Wenn es draußen kalt, dunkel und ungemütlich ist, schleicht sich Trübsinn in die Seele. Viele Menschen sind niedergeschlagen und bedrückt. Eine Depression im medizinischen Sinne ist dieser "Herbstblues" aber selten: Anders als viele glauben, gibt es in der dunklen Jahreszeit kaum mehr depressive Erkrankungen als im Frühling oder im Sommer. "Zwei oder drei Tage sind wir alle mal schlecht drauf im Herbst und Winter, das ist kein Grund zur Beunruhigung", sagt Tim Pfeiffer, Psychologe und Koordinator im Kompetenznetz Depression. Uns fehlt einfach die Sonne.
Längst nicht jeder, den ein solches Stimmungstief erwischt, muss deshalb gleich zum Arzt. Gute Laune macht zum Beispiel Bewegung: Beim Sport schüttet der Körper Glückshormone aus. Sportmuffel können bei Spaziergängen Sauerstoff, Licht und neue Energie tanken. "Oft hilft es schon, wenn man in der Mittagspause nicht wie immer in die Kantine geht, fünf Minuten durch die frische Luft zum Bäcker läuft", sagt Tim Pfeiffer. Denn auch wenn der Himmel bewölkt ist, ist es draußen heller als drinnen - und das hebt die Stimmung.
Auch die richtige Ernährung kann Wunder wirken: Kohlenhydratreiche Lebensmittel wie Nudeln und Kartoffeln kurbeln im Körper die Produktion des Stimmungsaufhellers Serotonin an. Auch Schokolade macht dank reichlich Zucker - und damit Kohlenhydraten - zumindest kurzzeitig glücklich. Am Wichtigsten sind aber reichlich Obst und frisches Gemüse.
Patentrezepte sind das aber alles nicht, schränkt Tim Pfeiffer ein: "Jedem hilft etwas anderes: Das kann für den einen ein Buch sein, für den anderen ein Rockkonzert." Von Johanniskraut hingegen rät er ab: "Dazu sollte man vorher mit einem Arzt Rücksprache halten."
Selbsttest
Wer nicht sicher ist, ob er an einer Depression leidet, kann unter www.kompetenznetz-depression.de einen Selbsttest machen.
Nach zwei Wochen sollte man zum Arzt gehen
Es gibt jedoch Menschen, denen hilft all das nicht: Sie verkriechen sich den ganzen Tag im Bett, sagen alle Verabredungen ab und selbst ihr Lieblingslied im Radio kann ihnen kein Lächeln abringen. Sie gehören wahrscheinlich zu dem einen Prozent der Deutschen, die unter der so genannten saisonal abhängigen Depression, kurz SAD, leiden.
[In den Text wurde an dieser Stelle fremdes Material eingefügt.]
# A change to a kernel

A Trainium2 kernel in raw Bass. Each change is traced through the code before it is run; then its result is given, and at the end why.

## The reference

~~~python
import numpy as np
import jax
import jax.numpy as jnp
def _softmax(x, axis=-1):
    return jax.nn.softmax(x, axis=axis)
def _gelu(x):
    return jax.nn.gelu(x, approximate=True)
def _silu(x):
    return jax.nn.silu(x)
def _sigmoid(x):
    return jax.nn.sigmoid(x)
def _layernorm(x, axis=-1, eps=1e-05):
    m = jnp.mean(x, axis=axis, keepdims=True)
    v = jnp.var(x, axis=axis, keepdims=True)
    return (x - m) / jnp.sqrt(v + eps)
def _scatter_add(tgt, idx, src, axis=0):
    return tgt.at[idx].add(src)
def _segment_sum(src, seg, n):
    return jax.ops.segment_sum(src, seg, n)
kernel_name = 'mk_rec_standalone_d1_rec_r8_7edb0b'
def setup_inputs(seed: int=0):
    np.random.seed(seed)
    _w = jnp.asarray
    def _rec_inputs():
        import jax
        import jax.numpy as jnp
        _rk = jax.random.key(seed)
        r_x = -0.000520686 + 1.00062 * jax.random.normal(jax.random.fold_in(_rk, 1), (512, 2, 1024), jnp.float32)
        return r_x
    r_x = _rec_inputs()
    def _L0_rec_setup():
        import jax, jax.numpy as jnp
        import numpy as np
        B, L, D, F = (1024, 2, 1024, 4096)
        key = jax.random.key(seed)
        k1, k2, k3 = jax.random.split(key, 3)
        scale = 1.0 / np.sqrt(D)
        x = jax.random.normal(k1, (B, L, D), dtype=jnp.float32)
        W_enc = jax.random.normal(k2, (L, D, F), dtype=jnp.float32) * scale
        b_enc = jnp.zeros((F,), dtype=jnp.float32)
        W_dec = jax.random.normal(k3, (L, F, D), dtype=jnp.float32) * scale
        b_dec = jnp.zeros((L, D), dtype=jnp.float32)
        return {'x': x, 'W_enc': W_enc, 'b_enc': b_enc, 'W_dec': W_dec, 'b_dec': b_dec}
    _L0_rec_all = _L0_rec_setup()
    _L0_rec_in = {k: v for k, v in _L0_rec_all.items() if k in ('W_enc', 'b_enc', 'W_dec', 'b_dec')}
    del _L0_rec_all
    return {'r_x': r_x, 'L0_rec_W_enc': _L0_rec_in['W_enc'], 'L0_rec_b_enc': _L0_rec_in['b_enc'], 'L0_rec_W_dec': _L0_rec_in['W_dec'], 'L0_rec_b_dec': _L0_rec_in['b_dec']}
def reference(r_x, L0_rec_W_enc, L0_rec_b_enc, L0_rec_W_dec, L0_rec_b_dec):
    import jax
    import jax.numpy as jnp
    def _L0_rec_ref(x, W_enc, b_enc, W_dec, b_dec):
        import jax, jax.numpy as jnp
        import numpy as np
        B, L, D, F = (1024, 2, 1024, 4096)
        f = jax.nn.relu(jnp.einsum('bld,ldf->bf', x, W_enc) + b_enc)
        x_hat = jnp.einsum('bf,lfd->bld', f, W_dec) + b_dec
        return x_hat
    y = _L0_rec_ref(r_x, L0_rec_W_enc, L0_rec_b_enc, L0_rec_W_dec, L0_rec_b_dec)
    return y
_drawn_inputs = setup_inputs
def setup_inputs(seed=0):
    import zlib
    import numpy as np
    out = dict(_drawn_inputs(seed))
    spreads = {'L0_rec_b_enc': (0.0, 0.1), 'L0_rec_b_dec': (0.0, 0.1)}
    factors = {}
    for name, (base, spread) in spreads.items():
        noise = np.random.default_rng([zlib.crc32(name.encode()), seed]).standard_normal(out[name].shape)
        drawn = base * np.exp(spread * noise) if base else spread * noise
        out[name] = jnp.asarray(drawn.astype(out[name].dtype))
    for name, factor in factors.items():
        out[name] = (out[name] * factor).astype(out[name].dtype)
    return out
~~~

"Nicht jeder, der sich jetzt niedergeschlagen fühlt, ist krank", betont Tim Pfeiffer. "Aber SAD ist keine erfundene Krankheit. Die Betroffenen machen jedes Jahr wiederkehrend die Hölle durch." Wer sich zwei Wochen oder länger freudlos und schlapp fühle, leide mit hoher Wahrscheinlichkeit an einer Depression, so Pfeiffer. "Dann sollte man einen Arzt des Vertrauens aufsuchen."
Typisch für die SAD: Betroffene fühlen sich antriebslos und bedrückt, haben Heißhunger auf Süßes und sind ständig müde. In diesem Punkt unterscheidet sich die Krankheit von anderen Depressionstypen - Depressive leiden gewöhnlich unter Schlafstörungen und haben kaum Appetit.
Lichttherapie kann helfen
Vermutlich entsteht die saisonal abhängige Depression, weil die Tage in den Wintermonaten kürzer sind: Der Lichtmangel löst im Gehirn biochemische Veränderungen aus, die eine Depression hervorrufen könnten. Der Körper bildet mehr Melantonin - ein Hormon, das unter anderem den Schlaf- und Wachrhythmus des Körpers steuert.
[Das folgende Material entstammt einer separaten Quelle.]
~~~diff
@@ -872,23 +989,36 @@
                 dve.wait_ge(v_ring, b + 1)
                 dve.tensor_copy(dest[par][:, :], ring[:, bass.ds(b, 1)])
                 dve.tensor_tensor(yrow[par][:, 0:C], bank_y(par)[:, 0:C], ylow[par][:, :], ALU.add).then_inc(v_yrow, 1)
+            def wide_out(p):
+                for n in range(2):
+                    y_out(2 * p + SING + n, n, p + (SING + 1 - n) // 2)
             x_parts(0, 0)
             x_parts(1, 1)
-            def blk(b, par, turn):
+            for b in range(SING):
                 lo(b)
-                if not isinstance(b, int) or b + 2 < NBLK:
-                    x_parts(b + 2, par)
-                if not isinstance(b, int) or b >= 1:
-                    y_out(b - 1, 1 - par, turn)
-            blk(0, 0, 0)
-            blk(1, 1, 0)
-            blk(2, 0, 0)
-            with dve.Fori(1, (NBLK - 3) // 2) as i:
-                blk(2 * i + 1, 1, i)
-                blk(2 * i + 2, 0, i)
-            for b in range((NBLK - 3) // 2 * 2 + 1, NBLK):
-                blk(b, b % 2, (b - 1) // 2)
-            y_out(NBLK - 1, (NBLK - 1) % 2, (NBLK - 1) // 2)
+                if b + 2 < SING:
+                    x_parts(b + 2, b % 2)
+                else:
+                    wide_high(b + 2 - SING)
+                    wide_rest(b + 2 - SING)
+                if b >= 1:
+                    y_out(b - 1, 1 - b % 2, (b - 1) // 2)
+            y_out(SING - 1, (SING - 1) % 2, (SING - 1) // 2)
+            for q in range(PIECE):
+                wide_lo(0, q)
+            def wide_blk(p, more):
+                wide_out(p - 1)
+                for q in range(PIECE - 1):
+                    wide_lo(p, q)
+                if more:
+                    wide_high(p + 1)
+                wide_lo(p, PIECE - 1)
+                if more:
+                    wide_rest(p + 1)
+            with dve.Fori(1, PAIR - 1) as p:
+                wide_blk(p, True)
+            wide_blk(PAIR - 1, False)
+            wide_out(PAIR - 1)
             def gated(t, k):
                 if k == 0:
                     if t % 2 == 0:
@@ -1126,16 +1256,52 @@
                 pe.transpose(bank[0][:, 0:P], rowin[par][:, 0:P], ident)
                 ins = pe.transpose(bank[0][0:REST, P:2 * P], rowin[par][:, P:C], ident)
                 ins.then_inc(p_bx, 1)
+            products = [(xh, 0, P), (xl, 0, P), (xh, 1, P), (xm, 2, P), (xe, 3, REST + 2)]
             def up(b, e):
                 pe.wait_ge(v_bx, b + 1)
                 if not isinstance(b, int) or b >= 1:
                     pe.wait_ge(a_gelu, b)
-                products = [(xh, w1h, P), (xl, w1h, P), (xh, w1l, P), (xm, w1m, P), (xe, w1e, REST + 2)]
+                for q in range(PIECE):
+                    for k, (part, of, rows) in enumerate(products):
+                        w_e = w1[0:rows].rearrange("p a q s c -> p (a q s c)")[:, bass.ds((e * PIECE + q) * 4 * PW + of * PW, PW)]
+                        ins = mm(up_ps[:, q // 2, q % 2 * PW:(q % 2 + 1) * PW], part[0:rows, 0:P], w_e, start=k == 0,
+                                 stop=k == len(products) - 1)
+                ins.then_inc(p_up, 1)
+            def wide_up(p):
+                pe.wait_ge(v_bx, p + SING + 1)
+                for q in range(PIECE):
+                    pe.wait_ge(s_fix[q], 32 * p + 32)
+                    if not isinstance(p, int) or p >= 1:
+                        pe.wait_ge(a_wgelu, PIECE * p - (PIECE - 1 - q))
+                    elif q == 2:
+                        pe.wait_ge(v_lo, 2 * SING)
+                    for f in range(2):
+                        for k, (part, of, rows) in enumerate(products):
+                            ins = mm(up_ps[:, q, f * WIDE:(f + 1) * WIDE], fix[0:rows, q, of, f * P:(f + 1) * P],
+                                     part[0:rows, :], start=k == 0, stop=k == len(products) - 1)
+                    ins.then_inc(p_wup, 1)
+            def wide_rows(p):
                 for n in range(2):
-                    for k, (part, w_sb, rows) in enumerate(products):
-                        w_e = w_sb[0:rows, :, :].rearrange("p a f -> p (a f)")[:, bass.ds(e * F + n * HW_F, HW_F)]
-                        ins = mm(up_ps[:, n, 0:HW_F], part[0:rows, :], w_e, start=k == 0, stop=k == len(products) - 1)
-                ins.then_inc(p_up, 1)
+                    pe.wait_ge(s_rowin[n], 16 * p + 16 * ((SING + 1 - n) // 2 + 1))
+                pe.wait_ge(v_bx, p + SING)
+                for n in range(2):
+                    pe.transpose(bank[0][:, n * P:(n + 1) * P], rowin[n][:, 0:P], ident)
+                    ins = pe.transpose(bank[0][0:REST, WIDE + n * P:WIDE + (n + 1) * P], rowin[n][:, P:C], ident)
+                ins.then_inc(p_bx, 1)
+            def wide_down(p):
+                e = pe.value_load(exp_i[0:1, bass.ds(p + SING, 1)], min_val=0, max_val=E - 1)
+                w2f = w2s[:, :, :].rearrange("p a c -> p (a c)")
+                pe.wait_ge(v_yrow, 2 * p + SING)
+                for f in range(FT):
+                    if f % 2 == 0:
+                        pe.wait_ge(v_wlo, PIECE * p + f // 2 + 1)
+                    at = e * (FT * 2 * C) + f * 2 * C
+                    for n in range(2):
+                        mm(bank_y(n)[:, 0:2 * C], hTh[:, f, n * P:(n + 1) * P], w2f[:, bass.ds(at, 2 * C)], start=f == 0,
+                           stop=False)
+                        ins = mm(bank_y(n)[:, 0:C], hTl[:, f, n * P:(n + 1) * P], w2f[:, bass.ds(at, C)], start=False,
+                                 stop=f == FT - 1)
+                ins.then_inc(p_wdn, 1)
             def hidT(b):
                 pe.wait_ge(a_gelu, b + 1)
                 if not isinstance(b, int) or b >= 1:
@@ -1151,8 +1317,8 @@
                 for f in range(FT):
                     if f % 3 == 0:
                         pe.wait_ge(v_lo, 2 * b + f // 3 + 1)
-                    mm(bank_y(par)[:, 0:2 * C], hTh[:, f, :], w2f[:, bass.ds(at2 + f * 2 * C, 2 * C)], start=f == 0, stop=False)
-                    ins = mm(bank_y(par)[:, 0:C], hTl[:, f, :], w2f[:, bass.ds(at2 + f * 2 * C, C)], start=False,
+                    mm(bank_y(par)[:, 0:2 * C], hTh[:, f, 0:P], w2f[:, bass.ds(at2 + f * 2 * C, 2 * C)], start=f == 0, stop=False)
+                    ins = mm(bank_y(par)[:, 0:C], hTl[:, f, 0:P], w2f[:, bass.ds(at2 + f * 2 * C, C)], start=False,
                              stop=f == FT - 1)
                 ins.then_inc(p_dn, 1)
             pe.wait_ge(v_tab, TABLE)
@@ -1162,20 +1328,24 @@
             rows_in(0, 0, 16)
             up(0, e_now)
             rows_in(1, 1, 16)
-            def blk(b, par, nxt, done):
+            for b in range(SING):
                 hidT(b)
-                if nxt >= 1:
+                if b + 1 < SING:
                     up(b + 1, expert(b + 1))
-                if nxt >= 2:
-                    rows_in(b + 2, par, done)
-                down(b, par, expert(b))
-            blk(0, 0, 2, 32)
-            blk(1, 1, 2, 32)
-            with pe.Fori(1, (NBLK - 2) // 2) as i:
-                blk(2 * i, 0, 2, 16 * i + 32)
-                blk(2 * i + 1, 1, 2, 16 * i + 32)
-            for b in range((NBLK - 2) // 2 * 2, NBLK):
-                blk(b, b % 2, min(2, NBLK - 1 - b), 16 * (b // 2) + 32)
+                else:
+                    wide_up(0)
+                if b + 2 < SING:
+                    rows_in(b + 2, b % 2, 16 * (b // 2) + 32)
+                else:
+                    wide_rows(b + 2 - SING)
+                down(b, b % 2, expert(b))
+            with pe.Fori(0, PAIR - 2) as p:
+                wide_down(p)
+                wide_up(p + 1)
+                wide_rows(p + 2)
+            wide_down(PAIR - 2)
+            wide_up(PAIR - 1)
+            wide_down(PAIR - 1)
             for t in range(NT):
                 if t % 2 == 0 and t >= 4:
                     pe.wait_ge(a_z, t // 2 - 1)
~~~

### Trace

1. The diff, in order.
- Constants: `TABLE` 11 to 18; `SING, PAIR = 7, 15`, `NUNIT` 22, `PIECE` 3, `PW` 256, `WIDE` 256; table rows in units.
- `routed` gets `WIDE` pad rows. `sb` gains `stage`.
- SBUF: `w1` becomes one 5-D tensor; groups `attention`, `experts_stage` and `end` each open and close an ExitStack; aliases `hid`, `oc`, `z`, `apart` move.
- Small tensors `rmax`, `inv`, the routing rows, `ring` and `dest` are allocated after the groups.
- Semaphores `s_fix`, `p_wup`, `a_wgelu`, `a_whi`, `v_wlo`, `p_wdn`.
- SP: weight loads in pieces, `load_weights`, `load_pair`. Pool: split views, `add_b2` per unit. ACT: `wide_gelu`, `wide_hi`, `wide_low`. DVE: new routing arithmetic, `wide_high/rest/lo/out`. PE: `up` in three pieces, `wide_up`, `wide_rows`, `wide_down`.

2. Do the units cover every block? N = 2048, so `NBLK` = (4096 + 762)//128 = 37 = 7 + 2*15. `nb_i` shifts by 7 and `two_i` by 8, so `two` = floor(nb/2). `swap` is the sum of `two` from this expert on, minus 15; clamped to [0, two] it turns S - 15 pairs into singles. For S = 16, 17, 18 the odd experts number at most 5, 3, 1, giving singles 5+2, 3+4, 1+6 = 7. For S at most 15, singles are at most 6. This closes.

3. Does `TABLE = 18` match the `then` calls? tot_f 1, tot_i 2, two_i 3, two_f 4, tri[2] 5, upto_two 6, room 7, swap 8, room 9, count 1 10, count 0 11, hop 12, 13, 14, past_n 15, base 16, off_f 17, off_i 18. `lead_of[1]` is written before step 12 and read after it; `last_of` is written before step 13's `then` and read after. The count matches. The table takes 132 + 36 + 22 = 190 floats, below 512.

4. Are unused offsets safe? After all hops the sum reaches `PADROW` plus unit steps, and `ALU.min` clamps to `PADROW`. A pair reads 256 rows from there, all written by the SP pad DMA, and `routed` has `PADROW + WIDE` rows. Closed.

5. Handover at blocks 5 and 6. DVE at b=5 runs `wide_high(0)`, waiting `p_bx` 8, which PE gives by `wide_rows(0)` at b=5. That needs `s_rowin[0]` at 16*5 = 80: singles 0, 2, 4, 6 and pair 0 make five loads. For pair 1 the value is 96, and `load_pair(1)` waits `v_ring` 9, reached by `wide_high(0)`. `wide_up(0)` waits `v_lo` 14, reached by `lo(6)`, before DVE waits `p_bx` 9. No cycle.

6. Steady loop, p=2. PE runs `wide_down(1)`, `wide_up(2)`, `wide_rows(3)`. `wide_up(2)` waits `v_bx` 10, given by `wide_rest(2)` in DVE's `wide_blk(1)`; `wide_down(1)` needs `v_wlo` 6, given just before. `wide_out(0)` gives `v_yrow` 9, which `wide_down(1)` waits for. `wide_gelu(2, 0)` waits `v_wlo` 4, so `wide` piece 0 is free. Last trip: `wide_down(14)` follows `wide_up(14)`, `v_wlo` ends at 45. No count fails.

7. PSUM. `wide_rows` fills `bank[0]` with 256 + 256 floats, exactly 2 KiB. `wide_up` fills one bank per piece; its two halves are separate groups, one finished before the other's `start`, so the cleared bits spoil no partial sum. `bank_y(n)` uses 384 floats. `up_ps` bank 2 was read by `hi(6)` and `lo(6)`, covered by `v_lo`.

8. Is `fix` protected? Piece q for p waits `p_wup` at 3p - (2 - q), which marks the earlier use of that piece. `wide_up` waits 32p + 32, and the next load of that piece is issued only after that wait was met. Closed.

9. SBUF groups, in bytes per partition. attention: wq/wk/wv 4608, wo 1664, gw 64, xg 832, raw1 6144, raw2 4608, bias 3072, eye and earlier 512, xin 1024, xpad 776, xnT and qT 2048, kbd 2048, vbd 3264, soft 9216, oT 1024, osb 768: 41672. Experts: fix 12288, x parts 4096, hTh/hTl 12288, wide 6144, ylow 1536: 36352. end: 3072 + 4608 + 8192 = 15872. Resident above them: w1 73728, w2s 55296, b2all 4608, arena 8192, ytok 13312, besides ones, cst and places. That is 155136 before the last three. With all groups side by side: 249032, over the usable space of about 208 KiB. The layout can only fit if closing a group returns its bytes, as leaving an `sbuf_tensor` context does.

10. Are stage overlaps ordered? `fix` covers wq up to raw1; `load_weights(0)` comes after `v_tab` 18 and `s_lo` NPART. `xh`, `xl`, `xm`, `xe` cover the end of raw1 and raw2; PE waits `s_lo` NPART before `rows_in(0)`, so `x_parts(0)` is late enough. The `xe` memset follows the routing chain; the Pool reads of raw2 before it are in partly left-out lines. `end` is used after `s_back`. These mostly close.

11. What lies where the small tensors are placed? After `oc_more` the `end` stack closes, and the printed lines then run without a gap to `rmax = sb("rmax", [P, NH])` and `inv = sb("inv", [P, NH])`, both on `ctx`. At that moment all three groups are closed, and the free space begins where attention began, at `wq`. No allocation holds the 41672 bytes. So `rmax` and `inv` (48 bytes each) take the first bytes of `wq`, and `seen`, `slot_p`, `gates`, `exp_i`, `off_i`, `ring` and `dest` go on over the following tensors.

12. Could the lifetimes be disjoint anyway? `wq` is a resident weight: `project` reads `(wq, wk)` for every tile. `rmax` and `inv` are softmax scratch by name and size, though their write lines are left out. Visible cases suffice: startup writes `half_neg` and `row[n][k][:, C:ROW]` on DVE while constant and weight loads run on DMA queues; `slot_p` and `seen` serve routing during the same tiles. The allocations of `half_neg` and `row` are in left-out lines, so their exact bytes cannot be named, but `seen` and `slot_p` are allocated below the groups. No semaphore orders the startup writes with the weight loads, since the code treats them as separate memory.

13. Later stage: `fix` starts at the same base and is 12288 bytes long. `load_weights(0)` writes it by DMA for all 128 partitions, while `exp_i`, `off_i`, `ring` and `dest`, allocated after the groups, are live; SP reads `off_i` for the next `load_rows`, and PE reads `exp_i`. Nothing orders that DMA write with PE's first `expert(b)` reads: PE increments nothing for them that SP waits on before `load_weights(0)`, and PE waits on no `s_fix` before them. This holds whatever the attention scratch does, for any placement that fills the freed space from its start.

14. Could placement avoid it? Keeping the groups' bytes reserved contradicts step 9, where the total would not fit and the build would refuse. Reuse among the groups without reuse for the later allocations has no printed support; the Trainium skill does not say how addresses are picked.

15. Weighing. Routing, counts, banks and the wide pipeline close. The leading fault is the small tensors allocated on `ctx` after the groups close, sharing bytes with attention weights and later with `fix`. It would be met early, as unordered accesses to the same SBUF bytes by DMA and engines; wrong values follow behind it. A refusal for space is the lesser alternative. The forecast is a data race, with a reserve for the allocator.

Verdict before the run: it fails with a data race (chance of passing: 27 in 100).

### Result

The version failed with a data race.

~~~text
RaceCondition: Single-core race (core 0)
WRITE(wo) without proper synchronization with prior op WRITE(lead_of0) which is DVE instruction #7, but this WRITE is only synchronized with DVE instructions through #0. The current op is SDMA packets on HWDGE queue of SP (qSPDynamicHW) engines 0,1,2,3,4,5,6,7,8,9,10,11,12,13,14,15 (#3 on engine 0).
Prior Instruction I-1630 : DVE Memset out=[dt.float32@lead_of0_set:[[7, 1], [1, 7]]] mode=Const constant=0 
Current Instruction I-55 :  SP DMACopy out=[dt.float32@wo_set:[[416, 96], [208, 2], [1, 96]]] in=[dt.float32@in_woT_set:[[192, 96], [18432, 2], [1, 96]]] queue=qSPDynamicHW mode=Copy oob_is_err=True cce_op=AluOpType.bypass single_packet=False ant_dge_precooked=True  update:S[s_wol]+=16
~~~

Hier setzt auch die Behandlung der SAD an: "Zwei Drittel aller Patienten hilft eine Lichttherapie zuverlässig binnen weniger Tage", sagt Tim Pfeiffer. Wem Spaziergänge in der Herbstsonne nicht mehr helfen, kann sich mit speziellen Lampen bestrahlen lassen, die besonders hell leuchten. Die teuren Speziallampen muss man nicht kaufen: Viele Psychiater haben sie in ihren Praxen. Gesetzlichen Krankenkassen übernehmen die Kosten für die Lichttherapie aber nicht.